China relies on it to deliver most of its imported oil and countless other essentials. In 2003, former Chinese president Hu Jintao coined the term “the Malacca dilemma” to describe the nation’s reliance on the route and the ease with which adversaries, namely the United States, could wreak trading havoc should they ever choose to do so. (Some, however, say there are other, albeit longer, potential routes and that China has overstated its dependence on the Malacca Strait as a ruse to project more power through the Indo-Pacific.)
The global energy crisis stemming from the US-Israel war on Iran and the latter’s retaliatory choice to effectively close the Strait of Hormuz has sharpened the focus on the vulnerabilities of other key shipping lanes such as this one. Choke points can be weaponised.
Thailand is re-energised about its controversial plans for a southern “land bridge”, where goods may one day be brought and stored on one side of its territory on the Malay peninsula and transported overland onto waiting ships on the other, cutting out the Malacca Strait altogether.
Indonesia’s finance minister, his eyes flashing with dollar signs, briefly had an even wilder idea. “We sit along a strategic global energy trade route, yet ships passing through the Malacca Strait, we don’t charge them,” Purbaya Yudhi Sadewa mused at a recent industry event.
“I don’t know, is that right or wrong? If it were split three ways between Indonesia, Malaysia and Singapore, it could be quite significant, right?”

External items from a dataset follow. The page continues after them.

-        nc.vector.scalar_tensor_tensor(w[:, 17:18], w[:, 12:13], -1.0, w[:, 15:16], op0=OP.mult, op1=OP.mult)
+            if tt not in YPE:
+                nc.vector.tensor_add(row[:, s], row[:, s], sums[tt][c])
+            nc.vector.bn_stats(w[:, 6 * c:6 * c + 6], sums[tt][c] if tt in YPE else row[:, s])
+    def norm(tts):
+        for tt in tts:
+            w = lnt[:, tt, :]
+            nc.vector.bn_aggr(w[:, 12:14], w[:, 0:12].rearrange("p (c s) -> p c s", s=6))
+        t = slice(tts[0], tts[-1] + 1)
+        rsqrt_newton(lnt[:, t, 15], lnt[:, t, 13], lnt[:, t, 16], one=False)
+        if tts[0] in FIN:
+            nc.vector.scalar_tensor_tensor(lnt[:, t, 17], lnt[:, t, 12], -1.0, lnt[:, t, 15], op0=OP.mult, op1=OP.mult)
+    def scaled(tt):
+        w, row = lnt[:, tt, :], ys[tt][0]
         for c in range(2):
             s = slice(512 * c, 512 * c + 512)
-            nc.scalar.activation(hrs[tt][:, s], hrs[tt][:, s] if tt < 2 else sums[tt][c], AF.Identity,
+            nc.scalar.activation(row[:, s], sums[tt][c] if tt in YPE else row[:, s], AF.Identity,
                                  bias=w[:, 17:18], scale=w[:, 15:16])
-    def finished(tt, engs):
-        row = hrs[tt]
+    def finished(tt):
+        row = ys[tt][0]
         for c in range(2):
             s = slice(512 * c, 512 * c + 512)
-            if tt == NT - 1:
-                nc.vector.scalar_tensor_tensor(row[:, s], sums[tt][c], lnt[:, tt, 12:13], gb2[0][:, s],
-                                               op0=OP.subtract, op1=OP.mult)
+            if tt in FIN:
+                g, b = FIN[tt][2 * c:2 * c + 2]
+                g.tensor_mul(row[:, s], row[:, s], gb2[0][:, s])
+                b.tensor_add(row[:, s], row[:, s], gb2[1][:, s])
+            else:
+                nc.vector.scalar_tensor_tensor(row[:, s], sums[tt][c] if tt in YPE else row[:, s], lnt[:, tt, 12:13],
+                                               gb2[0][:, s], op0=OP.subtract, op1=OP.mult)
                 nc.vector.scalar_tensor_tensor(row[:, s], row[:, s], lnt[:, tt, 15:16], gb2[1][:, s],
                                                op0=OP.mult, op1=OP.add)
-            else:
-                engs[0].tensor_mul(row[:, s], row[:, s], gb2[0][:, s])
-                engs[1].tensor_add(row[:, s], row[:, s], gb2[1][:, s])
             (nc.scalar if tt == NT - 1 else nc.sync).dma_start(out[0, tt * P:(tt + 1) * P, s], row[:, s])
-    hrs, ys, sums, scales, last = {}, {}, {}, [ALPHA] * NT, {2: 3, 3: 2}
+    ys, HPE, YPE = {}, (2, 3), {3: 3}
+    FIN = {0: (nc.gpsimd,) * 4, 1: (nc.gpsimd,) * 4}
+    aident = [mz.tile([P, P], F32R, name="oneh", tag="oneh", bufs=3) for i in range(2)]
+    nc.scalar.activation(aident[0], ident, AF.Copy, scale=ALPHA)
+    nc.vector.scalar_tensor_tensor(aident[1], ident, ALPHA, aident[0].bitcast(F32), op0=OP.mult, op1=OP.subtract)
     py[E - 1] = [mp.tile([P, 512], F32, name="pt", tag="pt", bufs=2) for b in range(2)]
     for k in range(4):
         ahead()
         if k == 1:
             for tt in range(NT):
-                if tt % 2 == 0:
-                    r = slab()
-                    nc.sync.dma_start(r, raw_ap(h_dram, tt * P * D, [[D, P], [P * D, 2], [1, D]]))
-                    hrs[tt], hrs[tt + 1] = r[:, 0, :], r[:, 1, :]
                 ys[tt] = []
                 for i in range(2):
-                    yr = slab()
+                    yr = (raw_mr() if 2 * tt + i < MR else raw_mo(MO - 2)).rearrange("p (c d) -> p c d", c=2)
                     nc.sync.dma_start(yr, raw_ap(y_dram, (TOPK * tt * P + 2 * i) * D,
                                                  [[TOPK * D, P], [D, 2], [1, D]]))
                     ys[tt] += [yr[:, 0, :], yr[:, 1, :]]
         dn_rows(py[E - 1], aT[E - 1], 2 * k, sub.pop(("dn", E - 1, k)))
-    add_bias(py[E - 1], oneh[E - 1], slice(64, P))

Purbaya quickly walked back the comments as a joke, but Singapore and Malaysia took them seriously enough and pushed back. Like them, Indonesia relies on open trade, and the nation’s foreign minister was forced to come out the next day to put everyone at ease.
Of the three custodians of the Malacca Strait, Singapore, which is relatively flush with oil reserves and refining capacity, has taken the highest road during the Hormuz crisis. Asked in parliament if Singapore would negotiate with Iran for the safe passage of its ships, as Malaysia had done, Foreign Minister Vivian Balakrishnan said it would not. To do so, he said, would be “implicitly eroding” the international legal principle that keeps Singapore wealthy – free passage. Needless to say, it has been a tricky period in regional diplomacy.
As for old Malacca town, history may hold a lesson. Its golden years as one of the most powerful and prosperous ports in the world were during the reign of the Malacca Sultanate from the early 15th century to the early 16th century.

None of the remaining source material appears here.